__Exercise aim__
Stop at the line containing "- Hunk 1: adds": every line of the listing from the first up to that one must be set down exactly.

((

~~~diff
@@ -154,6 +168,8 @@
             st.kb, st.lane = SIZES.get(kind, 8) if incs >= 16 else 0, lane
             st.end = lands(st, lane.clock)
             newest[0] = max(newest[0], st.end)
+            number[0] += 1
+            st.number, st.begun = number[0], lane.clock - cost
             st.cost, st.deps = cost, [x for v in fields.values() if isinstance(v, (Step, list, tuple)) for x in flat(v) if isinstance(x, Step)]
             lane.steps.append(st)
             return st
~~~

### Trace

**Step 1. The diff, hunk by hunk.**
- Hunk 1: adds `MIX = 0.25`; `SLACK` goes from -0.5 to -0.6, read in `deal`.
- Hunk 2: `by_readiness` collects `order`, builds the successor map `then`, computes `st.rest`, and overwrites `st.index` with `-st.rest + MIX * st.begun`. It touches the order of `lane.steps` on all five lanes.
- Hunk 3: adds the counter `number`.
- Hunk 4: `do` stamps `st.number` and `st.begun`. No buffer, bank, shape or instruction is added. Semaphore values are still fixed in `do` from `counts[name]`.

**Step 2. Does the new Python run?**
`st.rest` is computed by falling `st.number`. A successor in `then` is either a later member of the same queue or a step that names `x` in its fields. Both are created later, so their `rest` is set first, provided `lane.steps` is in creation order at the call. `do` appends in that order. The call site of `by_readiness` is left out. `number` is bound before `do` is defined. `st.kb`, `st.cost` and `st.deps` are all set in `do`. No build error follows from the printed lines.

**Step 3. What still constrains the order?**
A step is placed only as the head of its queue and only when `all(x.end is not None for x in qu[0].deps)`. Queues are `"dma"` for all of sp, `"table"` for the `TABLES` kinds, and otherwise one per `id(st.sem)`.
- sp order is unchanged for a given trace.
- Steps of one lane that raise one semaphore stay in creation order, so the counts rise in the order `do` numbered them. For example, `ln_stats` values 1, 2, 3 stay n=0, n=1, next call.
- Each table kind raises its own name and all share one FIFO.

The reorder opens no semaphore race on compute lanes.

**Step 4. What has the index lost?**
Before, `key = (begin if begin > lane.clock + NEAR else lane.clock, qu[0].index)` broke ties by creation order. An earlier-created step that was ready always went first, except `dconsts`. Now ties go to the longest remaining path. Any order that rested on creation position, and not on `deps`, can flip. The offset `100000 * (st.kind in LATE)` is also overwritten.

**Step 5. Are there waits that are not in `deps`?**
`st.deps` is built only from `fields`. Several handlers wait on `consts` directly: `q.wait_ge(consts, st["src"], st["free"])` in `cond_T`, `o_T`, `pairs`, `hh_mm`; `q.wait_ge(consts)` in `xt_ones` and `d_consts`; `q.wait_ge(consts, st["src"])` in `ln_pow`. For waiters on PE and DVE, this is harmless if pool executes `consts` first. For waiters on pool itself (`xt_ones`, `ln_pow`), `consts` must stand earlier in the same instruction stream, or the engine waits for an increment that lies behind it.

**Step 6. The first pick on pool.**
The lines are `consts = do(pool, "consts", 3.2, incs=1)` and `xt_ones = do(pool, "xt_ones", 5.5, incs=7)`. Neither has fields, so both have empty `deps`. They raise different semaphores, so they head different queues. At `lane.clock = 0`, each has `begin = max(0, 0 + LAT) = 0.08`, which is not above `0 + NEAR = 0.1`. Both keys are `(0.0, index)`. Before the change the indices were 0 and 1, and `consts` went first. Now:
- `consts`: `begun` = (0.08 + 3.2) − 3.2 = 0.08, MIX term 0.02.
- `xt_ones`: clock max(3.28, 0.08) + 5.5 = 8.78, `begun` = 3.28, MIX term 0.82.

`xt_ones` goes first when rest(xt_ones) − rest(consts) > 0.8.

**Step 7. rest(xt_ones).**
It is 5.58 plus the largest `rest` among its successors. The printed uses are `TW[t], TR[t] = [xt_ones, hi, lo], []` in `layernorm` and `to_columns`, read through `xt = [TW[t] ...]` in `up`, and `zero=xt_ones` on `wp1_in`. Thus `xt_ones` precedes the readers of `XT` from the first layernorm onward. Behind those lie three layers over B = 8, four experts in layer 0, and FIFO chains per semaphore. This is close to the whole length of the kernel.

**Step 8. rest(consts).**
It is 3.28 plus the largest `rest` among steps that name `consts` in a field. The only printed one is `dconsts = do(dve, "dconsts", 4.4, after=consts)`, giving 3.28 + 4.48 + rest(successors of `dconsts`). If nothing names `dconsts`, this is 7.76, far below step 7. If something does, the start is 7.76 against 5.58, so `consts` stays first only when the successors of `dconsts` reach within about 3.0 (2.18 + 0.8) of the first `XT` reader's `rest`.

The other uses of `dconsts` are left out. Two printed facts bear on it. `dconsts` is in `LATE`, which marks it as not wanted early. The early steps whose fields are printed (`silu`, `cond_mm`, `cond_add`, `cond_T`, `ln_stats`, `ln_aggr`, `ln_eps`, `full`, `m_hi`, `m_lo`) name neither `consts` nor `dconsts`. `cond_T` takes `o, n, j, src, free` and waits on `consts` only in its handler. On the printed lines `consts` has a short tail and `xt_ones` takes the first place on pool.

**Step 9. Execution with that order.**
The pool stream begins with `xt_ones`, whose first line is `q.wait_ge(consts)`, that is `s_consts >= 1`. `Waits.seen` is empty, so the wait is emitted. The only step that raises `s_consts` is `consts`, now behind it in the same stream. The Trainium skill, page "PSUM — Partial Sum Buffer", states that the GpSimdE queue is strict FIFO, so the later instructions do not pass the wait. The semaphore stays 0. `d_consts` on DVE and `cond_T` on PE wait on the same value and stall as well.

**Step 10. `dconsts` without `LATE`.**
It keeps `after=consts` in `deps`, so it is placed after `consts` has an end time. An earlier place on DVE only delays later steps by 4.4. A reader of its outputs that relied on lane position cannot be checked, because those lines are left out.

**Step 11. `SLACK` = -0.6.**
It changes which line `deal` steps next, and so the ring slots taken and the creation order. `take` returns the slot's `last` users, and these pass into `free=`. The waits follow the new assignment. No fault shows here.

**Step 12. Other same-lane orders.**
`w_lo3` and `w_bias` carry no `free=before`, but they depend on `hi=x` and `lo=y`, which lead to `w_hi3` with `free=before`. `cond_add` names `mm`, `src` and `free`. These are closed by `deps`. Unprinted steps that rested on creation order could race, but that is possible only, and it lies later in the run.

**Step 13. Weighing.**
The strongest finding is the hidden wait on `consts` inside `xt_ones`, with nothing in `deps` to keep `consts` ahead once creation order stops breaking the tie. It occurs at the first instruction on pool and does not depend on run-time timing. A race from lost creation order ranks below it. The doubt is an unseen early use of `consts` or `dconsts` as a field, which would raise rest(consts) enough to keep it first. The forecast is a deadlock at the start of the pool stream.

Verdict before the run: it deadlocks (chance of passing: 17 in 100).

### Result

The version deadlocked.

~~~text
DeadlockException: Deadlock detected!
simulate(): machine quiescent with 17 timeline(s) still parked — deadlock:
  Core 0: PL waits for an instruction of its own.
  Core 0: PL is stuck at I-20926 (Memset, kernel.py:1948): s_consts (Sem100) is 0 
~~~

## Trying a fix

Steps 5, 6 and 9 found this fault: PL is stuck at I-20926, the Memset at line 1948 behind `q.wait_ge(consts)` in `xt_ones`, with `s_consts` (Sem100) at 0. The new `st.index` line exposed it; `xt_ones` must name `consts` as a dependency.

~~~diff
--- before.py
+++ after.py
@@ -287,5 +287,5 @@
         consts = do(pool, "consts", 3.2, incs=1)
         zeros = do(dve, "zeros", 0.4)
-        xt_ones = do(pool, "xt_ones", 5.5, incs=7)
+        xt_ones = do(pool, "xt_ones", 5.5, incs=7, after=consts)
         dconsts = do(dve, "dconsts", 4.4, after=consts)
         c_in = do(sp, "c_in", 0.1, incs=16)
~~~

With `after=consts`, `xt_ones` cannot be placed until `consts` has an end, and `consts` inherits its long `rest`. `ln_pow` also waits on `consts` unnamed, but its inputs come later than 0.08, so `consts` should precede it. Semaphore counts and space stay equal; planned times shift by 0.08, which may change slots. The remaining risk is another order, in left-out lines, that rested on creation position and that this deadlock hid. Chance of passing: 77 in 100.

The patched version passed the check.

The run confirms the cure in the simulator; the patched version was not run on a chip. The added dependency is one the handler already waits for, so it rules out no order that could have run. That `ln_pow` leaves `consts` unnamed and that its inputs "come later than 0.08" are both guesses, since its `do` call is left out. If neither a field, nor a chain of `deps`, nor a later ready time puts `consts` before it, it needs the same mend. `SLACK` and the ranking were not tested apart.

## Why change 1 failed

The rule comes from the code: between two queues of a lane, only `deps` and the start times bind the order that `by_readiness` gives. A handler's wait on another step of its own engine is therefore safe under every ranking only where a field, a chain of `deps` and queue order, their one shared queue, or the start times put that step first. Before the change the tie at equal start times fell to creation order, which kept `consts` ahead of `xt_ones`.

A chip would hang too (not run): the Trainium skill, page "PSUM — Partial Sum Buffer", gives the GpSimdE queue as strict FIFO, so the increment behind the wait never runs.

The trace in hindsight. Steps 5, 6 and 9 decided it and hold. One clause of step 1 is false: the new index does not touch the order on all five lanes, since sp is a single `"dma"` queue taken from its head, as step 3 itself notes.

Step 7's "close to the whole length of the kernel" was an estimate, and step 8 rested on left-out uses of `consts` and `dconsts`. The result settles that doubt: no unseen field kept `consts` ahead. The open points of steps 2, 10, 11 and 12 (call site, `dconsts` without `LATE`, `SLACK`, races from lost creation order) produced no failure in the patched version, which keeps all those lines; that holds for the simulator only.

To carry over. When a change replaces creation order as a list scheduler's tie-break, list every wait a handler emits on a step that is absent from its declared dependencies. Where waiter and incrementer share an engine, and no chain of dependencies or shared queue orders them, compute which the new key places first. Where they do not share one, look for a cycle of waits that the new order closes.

))

__Task solution__
~~~diff
@@ -154,6 +168,8 @@
             st.kb, st.lane = SIZES.get(kind, 8) if incs >= 16 else 0, lane
             st.end = lands(st, lane.clock)
             newest[0] = max(newest[0], st.end)
+            number[0] += 1
+            st.number, st.begun = number[0], lane.clock - cost
             st.cost, st.deps = cost, [x for v in fields.values() if isinstance(v, (Step, list, tuple)) for x in flat(v) if isinstance(x, Step)]
             lane.steps.append(st)
             return st
~~~

### Trace

**Step 1. The diff, hunk by hunk.**
- Hunk 1: adds `MIX = 0.25`; `SLACK` goes from -0.5 to -0.6, read in `deal`.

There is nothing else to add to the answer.